Kinesthetic Imagery as a Quality of Lucid Awareness:
Descriptive and Experimental Case Studies
Tore Neilsen
Department of Psychology
Note: This is a revision of the
paper presented at the lucidity symposium. It contains numerous conceptual
clarifications and a discussion of some results collected subsequent to the
symposium.
Throughout this symposium there has been substantial agreement that lucid dreaming can be defined as ‘an awareness of dreaming while dreaming’. This definition may be adequate in a general sense, but to facilitate research into specific questions about lucid dream formation, a more specific statement is required.

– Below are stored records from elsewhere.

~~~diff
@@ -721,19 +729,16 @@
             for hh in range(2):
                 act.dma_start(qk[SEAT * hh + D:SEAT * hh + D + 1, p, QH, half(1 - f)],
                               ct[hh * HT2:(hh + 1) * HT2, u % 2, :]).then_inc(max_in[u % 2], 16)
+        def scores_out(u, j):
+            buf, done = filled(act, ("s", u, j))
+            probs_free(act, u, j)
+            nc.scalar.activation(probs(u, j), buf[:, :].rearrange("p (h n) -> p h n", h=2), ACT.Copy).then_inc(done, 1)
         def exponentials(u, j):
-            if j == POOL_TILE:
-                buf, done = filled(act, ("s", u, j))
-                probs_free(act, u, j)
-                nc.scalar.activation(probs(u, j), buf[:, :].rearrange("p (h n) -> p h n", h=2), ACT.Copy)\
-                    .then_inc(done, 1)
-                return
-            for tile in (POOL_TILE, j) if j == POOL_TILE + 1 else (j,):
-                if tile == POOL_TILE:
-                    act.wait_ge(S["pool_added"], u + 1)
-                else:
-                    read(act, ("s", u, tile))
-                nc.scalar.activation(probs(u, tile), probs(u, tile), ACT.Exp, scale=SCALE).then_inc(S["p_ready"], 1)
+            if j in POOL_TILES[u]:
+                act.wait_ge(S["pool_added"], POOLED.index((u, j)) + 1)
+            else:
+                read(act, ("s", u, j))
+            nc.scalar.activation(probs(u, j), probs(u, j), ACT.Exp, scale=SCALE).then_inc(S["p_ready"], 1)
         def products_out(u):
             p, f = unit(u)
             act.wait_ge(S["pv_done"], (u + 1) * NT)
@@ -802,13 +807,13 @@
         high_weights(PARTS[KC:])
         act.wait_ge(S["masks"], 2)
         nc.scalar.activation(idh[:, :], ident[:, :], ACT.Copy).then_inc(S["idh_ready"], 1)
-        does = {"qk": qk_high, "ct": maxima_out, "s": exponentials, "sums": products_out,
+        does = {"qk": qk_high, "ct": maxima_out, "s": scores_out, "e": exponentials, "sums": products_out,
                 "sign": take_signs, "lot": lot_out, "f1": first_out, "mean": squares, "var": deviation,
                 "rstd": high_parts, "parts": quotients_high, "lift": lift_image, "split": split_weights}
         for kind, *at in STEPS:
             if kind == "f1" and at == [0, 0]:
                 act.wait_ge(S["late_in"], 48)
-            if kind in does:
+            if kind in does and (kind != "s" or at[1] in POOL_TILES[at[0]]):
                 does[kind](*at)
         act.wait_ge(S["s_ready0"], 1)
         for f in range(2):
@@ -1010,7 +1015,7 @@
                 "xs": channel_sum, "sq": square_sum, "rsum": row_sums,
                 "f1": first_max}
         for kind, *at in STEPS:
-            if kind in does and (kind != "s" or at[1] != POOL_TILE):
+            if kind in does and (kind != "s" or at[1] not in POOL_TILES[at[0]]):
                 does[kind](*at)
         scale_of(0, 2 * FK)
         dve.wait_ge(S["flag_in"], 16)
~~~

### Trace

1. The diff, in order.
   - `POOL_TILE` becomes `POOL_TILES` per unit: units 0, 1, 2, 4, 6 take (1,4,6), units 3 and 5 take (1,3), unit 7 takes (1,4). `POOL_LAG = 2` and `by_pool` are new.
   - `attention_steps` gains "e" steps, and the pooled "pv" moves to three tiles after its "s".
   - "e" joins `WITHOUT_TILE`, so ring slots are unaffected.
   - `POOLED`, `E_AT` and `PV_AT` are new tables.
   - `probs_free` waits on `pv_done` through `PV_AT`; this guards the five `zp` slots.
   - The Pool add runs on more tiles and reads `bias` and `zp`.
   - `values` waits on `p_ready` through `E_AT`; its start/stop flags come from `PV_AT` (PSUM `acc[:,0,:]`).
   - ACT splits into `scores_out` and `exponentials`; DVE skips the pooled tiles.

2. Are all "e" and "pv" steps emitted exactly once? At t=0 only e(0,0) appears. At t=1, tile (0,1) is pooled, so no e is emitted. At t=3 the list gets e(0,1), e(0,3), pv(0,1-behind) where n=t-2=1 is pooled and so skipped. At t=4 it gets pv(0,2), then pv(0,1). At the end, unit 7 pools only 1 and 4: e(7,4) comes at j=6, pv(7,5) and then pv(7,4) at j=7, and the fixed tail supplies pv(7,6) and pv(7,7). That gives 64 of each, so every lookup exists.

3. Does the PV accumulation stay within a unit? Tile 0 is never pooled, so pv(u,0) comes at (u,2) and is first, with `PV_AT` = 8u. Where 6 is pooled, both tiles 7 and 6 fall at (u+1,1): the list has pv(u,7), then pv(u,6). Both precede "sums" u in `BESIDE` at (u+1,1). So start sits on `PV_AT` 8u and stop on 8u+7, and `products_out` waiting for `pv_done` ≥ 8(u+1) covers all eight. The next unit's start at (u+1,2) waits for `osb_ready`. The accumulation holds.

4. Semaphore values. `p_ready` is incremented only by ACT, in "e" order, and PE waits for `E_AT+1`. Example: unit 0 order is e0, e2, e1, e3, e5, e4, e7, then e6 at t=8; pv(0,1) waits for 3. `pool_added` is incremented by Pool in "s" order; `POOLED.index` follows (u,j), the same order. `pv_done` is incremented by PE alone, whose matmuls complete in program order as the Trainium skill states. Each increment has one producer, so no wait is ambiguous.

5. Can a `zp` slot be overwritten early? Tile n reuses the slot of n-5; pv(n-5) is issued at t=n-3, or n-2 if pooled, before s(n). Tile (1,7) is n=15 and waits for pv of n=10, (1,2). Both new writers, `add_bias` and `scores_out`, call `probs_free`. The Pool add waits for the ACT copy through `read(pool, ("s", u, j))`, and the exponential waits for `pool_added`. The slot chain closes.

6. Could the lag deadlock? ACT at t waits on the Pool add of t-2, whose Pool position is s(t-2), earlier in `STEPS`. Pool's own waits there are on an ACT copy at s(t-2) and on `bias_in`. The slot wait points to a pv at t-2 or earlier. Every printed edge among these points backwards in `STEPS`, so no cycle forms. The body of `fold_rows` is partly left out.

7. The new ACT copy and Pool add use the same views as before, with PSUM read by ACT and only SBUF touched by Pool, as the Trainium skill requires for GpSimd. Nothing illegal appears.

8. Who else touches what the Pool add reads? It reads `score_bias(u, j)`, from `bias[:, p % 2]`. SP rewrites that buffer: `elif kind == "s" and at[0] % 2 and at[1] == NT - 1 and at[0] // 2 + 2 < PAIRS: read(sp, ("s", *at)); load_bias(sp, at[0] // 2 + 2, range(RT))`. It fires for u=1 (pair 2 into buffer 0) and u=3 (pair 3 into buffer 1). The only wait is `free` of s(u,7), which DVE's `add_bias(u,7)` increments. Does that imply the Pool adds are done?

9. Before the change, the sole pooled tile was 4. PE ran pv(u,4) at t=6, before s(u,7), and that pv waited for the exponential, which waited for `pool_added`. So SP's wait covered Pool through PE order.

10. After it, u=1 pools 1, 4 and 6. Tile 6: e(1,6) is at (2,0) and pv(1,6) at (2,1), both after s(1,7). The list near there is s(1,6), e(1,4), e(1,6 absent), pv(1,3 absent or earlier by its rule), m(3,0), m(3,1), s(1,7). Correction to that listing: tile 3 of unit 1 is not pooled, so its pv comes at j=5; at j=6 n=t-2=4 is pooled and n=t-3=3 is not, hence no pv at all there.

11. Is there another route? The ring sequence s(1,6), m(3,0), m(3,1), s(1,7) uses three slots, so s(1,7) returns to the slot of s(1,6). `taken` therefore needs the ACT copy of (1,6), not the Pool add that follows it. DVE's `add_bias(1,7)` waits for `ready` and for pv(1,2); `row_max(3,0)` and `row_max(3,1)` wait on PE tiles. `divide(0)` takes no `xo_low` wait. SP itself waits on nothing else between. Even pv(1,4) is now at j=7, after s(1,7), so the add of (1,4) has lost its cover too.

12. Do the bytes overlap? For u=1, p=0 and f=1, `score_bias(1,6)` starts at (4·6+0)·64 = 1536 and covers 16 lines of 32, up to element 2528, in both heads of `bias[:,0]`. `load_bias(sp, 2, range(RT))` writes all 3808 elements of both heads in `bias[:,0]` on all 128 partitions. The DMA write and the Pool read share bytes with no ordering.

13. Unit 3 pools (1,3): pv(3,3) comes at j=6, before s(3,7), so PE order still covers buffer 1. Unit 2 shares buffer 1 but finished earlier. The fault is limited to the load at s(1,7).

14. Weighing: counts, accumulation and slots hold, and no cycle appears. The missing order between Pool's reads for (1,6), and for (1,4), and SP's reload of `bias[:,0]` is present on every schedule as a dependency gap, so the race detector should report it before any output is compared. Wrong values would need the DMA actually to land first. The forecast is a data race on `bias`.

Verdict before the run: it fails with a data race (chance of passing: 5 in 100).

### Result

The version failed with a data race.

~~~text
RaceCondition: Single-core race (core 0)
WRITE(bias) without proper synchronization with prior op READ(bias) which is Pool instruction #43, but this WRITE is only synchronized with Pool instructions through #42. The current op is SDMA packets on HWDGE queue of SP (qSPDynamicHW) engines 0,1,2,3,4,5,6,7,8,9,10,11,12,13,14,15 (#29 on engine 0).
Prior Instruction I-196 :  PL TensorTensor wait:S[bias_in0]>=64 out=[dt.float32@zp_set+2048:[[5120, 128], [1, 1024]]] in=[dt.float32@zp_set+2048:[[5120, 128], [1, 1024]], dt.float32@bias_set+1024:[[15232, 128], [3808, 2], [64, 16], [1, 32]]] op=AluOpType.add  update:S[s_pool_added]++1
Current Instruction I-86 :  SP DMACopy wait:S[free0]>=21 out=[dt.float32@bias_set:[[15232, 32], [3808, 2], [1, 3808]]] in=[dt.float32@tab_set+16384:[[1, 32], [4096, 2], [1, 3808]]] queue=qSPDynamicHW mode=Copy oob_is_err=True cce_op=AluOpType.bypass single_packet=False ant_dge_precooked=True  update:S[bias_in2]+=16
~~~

Some investigators have used more specific descriptions of lucid ‘awareness’, usually with reference to some quality of the dreamer’s feelings or sensations during the dream. For example, Hunt (this panel) refers to a special sense of ‘freedom or excitement’ or an ‘attitude of detachment’. Others have emphasized the sense of control accompanying lucidity. In a similar way, I am attempting to specify how ‘awareness of dreaming’ may be conceptualized, in part, as a feeling process of kinesthetic origin. More specifically, awareness during dreaming - like awareness during many waking states - frequently refers to a particular class of sensations, namely, the kinesthetic sensations of’ bodily orientation and movement. Qualitative changes in the nature of kinesthetic sensations will, in this view, be accompanied by qualitative changes in the nature of dream ‘awareness’ referring to these sensations. By using examples of kinesthetic imagery provided by participants in this mornings’ panel discussion on experiential significance of lucid dreaming, as well as findings from my own studies of REM dream formation, I will try to illustrate how kinesthetic imagery is a central feature of the lucid dream experience which may, at times, constitute lucid ‘awareness’ itself.
Definition of Kinesthetic Imagery
Kinesthetic imagery, whether embedded in waking or dreaming imagery sequences, is a derivative of kinesthetic sensation. Kinesthetic sensation, in turn, is a property of an interactive network of afferent pathways providing moment-to-moment information about bodily orientation and movement. Afferent pathways subserving kinesthetic sensation include, for example, facial feedback systems signaling emotional expression (e.g., Tomkins, 1982), muscular proprioceptors signaling features of body and limb movement (e.g., McCloskey, 1978), and vestibular and cervical reflex arcs signaling balance, posture, and eye and head movements. These kinesthetic sensations apparently comprise the affective, bodily substrate of ordinary waking self-awareness (e.g., Shapiro, 1985) and of moments of heightened self-awareness or affective insight (Kuiken, Carey & Nielsen, 1986). I propose further that imaginal derivatives of kinesthetic sensation comprise the affective substrate of self-involvement and awareness during dreaming, i.e., that normal and lucid dreaming are sensory events anchored in bodily felt imagery.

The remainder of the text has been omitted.